TASK TO COMPLETE:
Return the listing in full, word for word.

RECORDS PROVIDED:
►
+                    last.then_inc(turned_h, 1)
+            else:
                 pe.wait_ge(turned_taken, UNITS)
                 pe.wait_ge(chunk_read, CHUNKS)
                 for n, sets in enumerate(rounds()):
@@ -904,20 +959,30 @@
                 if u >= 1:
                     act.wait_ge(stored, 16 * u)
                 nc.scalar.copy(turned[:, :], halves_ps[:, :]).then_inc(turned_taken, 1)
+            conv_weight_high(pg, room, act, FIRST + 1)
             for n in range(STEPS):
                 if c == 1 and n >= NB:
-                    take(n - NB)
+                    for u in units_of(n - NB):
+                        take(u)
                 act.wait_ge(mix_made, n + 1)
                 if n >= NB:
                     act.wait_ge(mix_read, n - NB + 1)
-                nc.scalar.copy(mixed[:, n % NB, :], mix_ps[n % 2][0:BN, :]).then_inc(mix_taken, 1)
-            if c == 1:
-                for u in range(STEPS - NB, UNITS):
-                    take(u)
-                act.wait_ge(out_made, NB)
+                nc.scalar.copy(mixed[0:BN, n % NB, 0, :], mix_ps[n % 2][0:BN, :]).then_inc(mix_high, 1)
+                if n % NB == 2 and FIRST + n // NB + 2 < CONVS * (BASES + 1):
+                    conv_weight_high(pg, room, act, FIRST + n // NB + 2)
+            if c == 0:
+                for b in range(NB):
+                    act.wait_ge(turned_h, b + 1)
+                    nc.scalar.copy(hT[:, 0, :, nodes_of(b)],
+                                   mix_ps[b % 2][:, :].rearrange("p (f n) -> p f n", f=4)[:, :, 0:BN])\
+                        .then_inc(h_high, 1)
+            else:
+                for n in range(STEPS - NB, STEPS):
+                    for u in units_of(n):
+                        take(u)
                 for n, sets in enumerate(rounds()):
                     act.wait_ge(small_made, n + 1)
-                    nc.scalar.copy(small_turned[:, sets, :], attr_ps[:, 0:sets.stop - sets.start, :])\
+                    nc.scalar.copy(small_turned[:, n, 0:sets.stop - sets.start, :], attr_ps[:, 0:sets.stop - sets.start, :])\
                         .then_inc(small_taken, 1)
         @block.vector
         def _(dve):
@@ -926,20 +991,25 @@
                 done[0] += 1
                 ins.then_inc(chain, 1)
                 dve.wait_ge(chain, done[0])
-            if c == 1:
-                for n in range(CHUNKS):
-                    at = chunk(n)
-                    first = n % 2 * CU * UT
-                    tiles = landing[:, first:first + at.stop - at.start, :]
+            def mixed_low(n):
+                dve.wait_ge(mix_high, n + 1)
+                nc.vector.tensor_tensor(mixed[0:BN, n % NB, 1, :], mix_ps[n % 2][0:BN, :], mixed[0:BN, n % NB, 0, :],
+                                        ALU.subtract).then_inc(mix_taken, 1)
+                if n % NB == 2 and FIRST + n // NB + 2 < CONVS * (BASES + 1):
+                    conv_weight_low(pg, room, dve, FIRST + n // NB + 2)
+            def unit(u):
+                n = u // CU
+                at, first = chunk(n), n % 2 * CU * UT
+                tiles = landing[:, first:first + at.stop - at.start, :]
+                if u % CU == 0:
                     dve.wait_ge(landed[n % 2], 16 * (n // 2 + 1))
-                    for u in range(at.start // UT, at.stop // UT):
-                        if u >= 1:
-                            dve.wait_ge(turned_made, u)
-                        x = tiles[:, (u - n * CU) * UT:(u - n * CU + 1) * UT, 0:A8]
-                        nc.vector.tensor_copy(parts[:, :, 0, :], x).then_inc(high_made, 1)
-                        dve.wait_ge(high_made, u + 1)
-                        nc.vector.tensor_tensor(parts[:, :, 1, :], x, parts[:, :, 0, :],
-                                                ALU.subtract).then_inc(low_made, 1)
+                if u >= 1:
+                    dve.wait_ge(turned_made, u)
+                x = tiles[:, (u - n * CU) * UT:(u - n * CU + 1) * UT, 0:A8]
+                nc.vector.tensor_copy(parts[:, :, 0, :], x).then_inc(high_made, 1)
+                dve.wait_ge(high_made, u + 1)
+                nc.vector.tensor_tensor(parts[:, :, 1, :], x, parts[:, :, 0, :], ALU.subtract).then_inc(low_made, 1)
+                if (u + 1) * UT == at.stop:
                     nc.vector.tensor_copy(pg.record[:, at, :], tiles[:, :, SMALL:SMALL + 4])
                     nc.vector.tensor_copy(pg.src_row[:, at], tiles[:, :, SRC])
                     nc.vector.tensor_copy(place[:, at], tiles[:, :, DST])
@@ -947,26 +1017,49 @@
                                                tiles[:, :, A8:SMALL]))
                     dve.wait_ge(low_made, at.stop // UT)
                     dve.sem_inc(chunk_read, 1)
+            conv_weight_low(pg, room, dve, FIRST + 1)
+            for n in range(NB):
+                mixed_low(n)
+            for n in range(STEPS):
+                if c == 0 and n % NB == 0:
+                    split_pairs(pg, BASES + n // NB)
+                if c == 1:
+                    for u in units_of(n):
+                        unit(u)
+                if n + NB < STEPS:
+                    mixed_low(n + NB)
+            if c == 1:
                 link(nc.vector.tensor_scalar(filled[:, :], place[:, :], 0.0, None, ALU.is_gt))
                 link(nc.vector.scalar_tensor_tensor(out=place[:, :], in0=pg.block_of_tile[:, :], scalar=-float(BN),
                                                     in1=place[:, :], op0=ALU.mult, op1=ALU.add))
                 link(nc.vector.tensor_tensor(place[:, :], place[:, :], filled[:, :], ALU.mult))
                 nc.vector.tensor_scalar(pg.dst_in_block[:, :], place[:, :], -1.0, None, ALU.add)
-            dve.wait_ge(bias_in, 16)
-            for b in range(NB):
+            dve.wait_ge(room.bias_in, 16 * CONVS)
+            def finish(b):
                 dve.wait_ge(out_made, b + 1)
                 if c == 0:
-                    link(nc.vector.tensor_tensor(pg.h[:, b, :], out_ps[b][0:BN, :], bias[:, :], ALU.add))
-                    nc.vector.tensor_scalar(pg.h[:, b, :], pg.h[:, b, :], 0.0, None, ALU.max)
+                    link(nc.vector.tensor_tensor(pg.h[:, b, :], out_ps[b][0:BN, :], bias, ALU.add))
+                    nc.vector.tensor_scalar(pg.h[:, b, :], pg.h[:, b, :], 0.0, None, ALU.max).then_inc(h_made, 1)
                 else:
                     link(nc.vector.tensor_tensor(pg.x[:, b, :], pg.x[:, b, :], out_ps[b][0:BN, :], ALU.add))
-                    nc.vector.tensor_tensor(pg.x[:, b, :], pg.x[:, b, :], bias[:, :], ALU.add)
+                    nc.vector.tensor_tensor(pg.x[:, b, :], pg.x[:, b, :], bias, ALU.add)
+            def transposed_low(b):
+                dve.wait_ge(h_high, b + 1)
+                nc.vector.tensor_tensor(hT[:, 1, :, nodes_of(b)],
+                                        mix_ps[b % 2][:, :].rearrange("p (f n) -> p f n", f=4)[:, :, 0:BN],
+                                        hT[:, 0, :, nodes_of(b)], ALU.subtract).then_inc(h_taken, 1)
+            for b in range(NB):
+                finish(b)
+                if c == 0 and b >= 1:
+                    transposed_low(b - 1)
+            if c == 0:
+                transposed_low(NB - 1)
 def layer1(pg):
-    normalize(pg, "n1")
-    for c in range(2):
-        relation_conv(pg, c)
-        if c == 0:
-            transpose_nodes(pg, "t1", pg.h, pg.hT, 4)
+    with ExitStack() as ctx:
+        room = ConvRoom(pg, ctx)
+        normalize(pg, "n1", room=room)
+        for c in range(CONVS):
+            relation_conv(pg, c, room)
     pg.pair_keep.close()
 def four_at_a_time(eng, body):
◄
ANSWER TO THIS EXERCISE:
+                    last.then_inc(turned_h, 1)
+            else:
                 pe.wait_ge(turned_taken, UNITS)
                 pe.wait_ge(chunk_read, CHUNKS)
                 for n, sets in enumerate(rounds()):
@@ -904,20 +959,30 @@
                 if u >= 1:
                     act.wait_ge(stored, 16 * u)
                 nc.scalar.copy(turned[:, :], halves_ps[:, :]).then_inc(turned_taken, 1)
+            conv_weight_high(pg, room, act, FIRST + 1)
             for n in range(STEPS):
                 if c == 1 and n >= NB:
-                    take(n - NB)
+                    for u in units_of(n - NB):
+                        take(u)
                 act.wait_ge(mix_made, n + 1)
                 if n >= NB:
                     act.wait_ge(mix_read, n - NB + 1)
-                nc.scalar.copy(mixed[:, n % NB, :], mix_ps[n % 2][0:BN, :]).then_inc(mix_taken, 1)
-            if c == 1:
-                for u in range(STEPS - NB, UNITS):
-                    take(u)
-                act.wait_ge(out_made, NB)
+                nc.scalar.copy(mixed[0:BN, n % NB, 0, :], mix_ps[n % 2][0:BN, :]).then_inc(mix_high, 1)
+                if n % NB == 2 and FIRST + n // NB + 2 < CONVS * (BASES + 1):
+                    conv_weight_high(pg, room, act, FIRST + n // NB + 2)
+            if c == 0:
+                for b in range(NB):
+                    act.wait_ge(turned_h, b + 1)
+                    nc.scalar.copy(hT[:, 0, :, nodes_of(b)],
+                                   mix_ps[b % 2][:, :].rearrange("p (f n) -> p f n", f=4)[:, :, 0:BN])\
+                        .then_inc(h_high, 1)
+            else:
+                for n in range(STEPS - NB, STEPS):
+                    for u in units_of(n):
+                        take(u)
                 for n, sets in enumerate(rounds()):
                     act.wait_ge(small_made, n + 1)
-                    nc.scalar.copy(small_turned[:, sets, :], attr_ps[:, 0:sets.stop - sets.start, :])\
+                    nc.scalar.copy(small_turned[:, n, 0:sets.stop - sets.start, :], attr_ps[:, 0:sets.stop - sets.start, :])\
                         .then_inc(small_taken, 1)
         @block.vector
         def _(dve):
@@ -926,20 +991,25 @@
                 done[0] += 1
                 ins.then_inc(chain, 1)
                 dve.wait_ge(chain, done[0])
-            if c == 1:
-                for n in range(CHUNKS):
-                    at = chunk(n)
-                    first = n % 2 * CU * UT
-                    tiles = landing[:, first:first + at.stop - at.start, :]
+            def mixed_low(n):
+                dve.wait_ge(mix_high, n + 1)
+                nc.vector.tensor_tensor(mixed[0:BN, n % NB, 1, :], mix_ps[n % 2][0:BN, :], mixed[0:BN, n % NB, 0, :],
+                                        ALU.subtract).then_inc(mix_taken, 1)
+                if n % NB == 2 and FIRST + n // NB + 2 < CONVS * (BASES + 1):
+                    conv_weight_low(pg, room, dve, FIRST + n // NB + 2)
+            def unit(u):
+                n = u // CU
+                at, first = chunk(n), n % 2 * CU * UT
+                tiles = landing[:, first:first + at.stop - at.start, :]
+                if u % CU == 0:
                     dve.wait_ge(landed[n % 2], 16 * (n // 2 + 1))
-                    for u in range(at.start // UT, at.stop // UT):
-                        if u >= 1:
-                            dve.wait_ge(turned_made, u)
-                        x = tiles[:, (u - n * CU) * UT:(u - n * CU + 1) * UT, 0:A8]
-                        nc.vector.tensor_copy(parts[:, :, 0, :], x).then_inc(high_made, 1)
-                        dve.wait_ge(high_made, u + 1)
-                        nc.vector.tensor_tensor(parts[:, :, 1, :], x, parts[:, :, 0, :],
-                                                ALU.subtract).then_inc(low_made, 1)
+                if u >= 1:
+                    dve.wait_ge(turned_made, u)
+                x = tiles[:, (u - n * CU) * UT:(u - n * CU + 1) * UT, 0:A8]
+                nc.vector.tensor_copy(parts[:, :, 0, :], x).then_inc(high_made, 1)
+                dve.wait_ge(high_made, u + 1)
+                nc.vector.tensor_tensor(parts[:, :, 1, :], x, parts[:, :, 0, :], ALU.subtract).then_inc(low_made, 1)
+                if (u + 1) * UT == at.stop:
                     nc.vector.tensor_copy(pg.record[:, at, :], tiles[:, :, SMALL:SMALL + 4])
                     nc.vector.tensor_copy(pg.src_row[:, at], tiles[:, :, SRC])
                     nc.vector.tensor_copy(place[:, at], tiles[:, :, DST])
@@ -947,26 +1017,49 @@
                                                tiles[:, :, A8:SMALL]))
                     dve.wait_ge(low_made, at.stop // UT)
                     dve.sem_inc(chunk_read, 1)
+            conv_weight_low(pg, room, dve, FIRST + 1)
+            for n in range(NB):
+                mixed_low(n)
+            for n in range(STEPS):
+                if c == 0 and n % NB == 0:
+                    split_pairs(pg, BASES + n // NB)
+                if c == 1:
+                    for u in units_of(n):
+                        unit(u)
+                if n + NB < STEPS:
+                    mixed_low(n + NB)
+            if c == 1:
                 link(nc.vector.tensor_scalar(filled[:, :], place[:, :], 0.0, None, ALU.is_gt))
                 link(nc.vector.scalar_tensor_tensor(out=place[:, :], in0=pg.block_of_tile[:, :], scalar=-float(BN),
                                                     in1=place[:, :], op0=ALU.mult, op1=ALU.add))
                 link(nc.vector.tensor_tensor(place[:, :], place[:, :], filled[:, :], ALU.mult))
                 nc.vector.tensor_scalar(pg.dst_in_block[:, :], place[:, :], -1.0, None, ALU.add)
-            dve.wait_ge(bias_in, 16)
-            for b in range(NB):
+            dve.wait_ge(room.bias_in, 16 * CONVS)
+            def finish(b):
                 dve.wait_ge(out_made, b + 1)
                 if c == 0:
-                    link(nc.vector.tensor_tensor(pg.h[:, b, :], out_ps[b][0:BN, :], bias[:, :], ALU.add))
-                    nc.vector.tensor_scalar(pg.h[:, b, :], pg.h[:, b, :], 0.0, None, ALU.max)
+                    link(nc.vector.tensor_tensor(pg.h[:, b, :], out_ps[b][0:BN, :], bias, ALU.add))
+                    nc.vector.tensor_scalar(pg.h[:, b, :], pg.h[:, b, :], 0.0, None, ALU.max).then_inc(h_made, 1)
                 else:
                     link(nc.vector.tensor_tensor(pg.x[:, b, :], pg.x[:, b, :], out_ps[b][0:BN, :], ALU.add))
-                    nc.vector.tensor_tensor(pg.x[:, b, :], pg.x[:, b, :], bias[:, :], ALU.add)
+                    nc.vector.tensor_tensor(pg.x[:, b, :], pg.x[:, b, :], bias, ALU.add)
+            def transposed_low(b):
+                dve.wait_ge(h_high, b + 1)
+                nc.vector.tensor_tensor(hT[:, 1, :, nodes_of(b)],
+                                        mix_ps[b % 2][:, :].rearrange("p (f n) -> p f n", f=4)[:, :, 0:BN],
+                                        hT[:, 0, :, nodes_of(b)], ALU.subtract).then_inc(h_taken, 1)
+            for b in range(NB):
+                finish(b)
+                if c == 0 and b >= 1:
+                    transposed_low(b - 1)
+            if c == 0:
+                transposed_low(NB - 1)
 def layer1(pg):
-    normalize(pg, "n1")
-    for c in range(2):
-        relation_conv(pg, c)
-        if c == 0:
-            transpose_nodes(pg, "t1", pg.h, pg.hT, 4)
+    with ExitStack() as ctx:
+        room = ConvRoom(pg, ctx)
+        normalize(pg, "n1", room=room)
+        for c in range(CONVS):
+            relation_conv(pg, c, room)
     pg.pair_keep.close()
 def four_at_a_time(eng, body):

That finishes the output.